Intel’s quarterly reporting itself generates a lot of information, and the CEO’s interview with the resource Barron’s allows us, for the third day in a row, to examine the business restructuring plans that Patrick Gelsinger has been implementing during his two and a half years in office. Under him, Intel began, if not to get rid of some assets, then to move them outside the general corporate structure.
Image source: Intel
First of all, the Israeli company Mobileye, which previously enjoyed fairly high autonomy within Intel, managed to launch an IPO last fall, and the head of the processor giant was quite pleased with its results. It was recently announced that the Programmable Solutions Group, which inherited Altera’s programmable matrix business, would also be separated from an organizational perspective. In the next two or three years, as Gelsinger explained, it will also go public. Let us recall that Altera was absorbed by Intel eight years ago by decision of the previous management, and now Gelsinger, if not playing back such decisions, is at least trying to reduce the load on the company’s core business through restructuring.

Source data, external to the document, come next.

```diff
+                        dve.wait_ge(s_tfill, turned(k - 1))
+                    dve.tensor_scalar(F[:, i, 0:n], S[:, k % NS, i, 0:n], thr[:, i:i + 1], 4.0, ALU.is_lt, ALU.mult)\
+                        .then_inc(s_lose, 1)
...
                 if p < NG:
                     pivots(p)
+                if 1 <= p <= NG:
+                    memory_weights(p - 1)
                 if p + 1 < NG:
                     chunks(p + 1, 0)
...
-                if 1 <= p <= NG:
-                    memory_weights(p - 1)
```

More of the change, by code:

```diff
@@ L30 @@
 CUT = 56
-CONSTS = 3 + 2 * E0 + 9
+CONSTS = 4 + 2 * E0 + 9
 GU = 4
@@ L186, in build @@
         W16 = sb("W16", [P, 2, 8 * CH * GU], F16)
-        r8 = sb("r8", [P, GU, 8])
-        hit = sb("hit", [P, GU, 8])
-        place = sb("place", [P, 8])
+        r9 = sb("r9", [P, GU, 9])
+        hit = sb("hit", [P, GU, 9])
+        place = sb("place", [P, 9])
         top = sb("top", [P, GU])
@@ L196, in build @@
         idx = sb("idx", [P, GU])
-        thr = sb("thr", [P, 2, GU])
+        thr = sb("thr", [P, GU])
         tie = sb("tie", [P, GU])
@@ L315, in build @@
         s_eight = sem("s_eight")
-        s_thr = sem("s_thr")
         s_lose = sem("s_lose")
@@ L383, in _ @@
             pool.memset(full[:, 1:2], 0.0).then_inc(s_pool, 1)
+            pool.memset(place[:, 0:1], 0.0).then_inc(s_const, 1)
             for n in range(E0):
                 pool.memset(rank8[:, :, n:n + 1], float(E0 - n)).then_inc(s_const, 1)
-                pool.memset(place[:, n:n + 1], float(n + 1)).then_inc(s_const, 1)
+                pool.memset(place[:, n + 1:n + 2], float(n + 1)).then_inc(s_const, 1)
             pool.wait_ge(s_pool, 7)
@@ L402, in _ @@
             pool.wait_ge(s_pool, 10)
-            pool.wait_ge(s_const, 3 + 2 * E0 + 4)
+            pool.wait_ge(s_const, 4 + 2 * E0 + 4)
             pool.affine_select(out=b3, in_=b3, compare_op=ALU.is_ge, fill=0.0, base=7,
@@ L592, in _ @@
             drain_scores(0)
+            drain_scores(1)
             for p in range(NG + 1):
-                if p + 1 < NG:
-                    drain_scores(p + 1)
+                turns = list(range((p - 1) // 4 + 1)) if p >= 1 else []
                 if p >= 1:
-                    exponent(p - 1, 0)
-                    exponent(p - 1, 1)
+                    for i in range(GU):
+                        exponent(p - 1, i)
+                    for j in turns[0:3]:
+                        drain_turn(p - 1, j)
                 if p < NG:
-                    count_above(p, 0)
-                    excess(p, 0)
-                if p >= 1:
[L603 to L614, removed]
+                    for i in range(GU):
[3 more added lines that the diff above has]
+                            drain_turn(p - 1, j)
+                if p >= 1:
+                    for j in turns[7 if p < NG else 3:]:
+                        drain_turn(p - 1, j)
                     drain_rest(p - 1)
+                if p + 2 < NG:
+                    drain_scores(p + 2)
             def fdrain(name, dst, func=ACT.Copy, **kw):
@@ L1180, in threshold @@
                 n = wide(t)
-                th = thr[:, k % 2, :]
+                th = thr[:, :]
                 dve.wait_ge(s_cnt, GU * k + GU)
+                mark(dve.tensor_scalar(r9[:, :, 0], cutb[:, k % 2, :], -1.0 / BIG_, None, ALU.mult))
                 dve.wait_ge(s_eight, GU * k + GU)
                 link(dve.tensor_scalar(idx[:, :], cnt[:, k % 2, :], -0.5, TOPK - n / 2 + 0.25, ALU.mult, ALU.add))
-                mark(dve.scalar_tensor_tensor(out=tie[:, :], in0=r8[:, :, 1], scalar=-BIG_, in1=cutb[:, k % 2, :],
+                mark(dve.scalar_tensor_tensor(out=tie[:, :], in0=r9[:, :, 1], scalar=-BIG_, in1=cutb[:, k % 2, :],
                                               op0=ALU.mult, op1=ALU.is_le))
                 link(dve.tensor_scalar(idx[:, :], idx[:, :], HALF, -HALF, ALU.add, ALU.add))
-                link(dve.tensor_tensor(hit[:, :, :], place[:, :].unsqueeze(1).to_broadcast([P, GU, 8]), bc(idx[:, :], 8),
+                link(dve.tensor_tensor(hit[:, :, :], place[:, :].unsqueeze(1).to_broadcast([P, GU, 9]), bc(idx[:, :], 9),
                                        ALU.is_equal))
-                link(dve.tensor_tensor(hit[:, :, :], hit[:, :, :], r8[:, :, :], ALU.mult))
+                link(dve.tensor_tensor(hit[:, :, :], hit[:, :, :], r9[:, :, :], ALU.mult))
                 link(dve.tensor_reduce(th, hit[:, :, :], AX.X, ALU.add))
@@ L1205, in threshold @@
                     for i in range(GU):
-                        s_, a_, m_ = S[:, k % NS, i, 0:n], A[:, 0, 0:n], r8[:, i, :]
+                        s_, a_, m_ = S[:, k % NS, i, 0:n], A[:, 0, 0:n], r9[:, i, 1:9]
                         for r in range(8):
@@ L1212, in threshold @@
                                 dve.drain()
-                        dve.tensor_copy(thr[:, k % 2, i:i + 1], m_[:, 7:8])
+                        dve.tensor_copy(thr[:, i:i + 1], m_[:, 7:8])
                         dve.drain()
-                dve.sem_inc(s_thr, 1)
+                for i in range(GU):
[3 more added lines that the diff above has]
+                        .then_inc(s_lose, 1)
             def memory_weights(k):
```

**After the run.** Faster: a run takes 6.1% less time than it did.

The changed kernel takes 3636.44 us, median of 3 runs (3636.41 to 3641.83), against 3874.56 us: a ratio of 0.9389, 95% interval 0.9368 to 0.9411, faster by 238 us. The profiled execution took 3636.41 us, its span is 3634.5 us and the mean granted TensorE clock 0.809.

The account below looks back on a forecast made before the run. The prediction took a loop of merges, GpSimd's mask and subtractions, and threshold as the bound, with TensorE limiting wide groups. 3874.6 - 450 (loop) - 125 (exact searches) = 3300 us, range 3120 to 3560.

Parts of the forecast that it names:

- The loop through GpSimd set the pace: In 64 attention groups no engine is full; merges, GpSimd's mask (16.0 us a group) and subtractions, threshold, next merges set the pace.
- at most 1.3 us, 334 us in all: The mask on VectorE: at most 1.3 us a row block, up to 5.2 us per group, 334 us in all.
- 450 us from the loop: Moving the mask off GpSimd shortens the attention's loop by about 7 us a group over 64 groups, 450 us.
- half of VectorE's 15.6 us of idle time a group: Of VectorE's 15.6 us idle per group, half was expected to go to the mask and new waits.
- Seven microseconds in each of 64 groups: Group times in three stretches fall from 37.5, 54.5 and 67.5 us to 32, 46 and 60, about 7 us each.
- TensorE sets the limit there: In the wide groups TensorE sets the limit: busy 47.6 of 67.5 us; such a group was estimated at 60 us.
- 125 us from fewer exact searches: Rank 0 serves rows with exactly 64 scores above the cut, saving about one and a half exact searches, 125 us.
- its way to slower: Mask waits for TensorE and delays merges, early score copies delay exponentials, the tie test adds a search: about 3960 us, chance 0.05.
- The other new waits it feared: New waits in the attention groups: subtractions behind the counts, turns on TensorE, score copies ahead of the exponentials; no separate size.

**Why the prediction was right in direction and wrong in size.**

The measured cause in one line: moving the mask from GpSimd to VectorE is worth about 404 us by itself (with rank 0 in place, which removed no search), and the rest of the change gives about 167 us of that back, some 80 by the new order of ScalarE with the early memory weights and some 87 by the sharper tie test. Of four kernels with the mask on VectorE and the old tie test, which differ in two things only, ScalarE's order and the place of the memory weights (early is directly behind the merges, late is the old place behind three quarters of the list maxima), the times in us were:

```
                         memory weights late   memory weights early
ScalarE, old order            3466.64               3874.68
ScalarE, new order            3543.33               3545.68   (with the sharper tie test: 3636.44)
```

The head of Intel also added that the IMS photomask manufacturing division also received an external investor in the person of the Taiwanese company TSMC. Essentially, as Gelsinger explains, he divided Intel into two main companies and three subsidiary companies. By two main ones, he means the division of powers between processor developers and their manufacturers within Intel. Their interaction has been transferred to more commercially sound principles, which should increase discipline and reduce costs at the processor development stage. The manufacturing part of Intel, among other things, is now entering the contract services market, so it can quite reasonably be considered an independent business.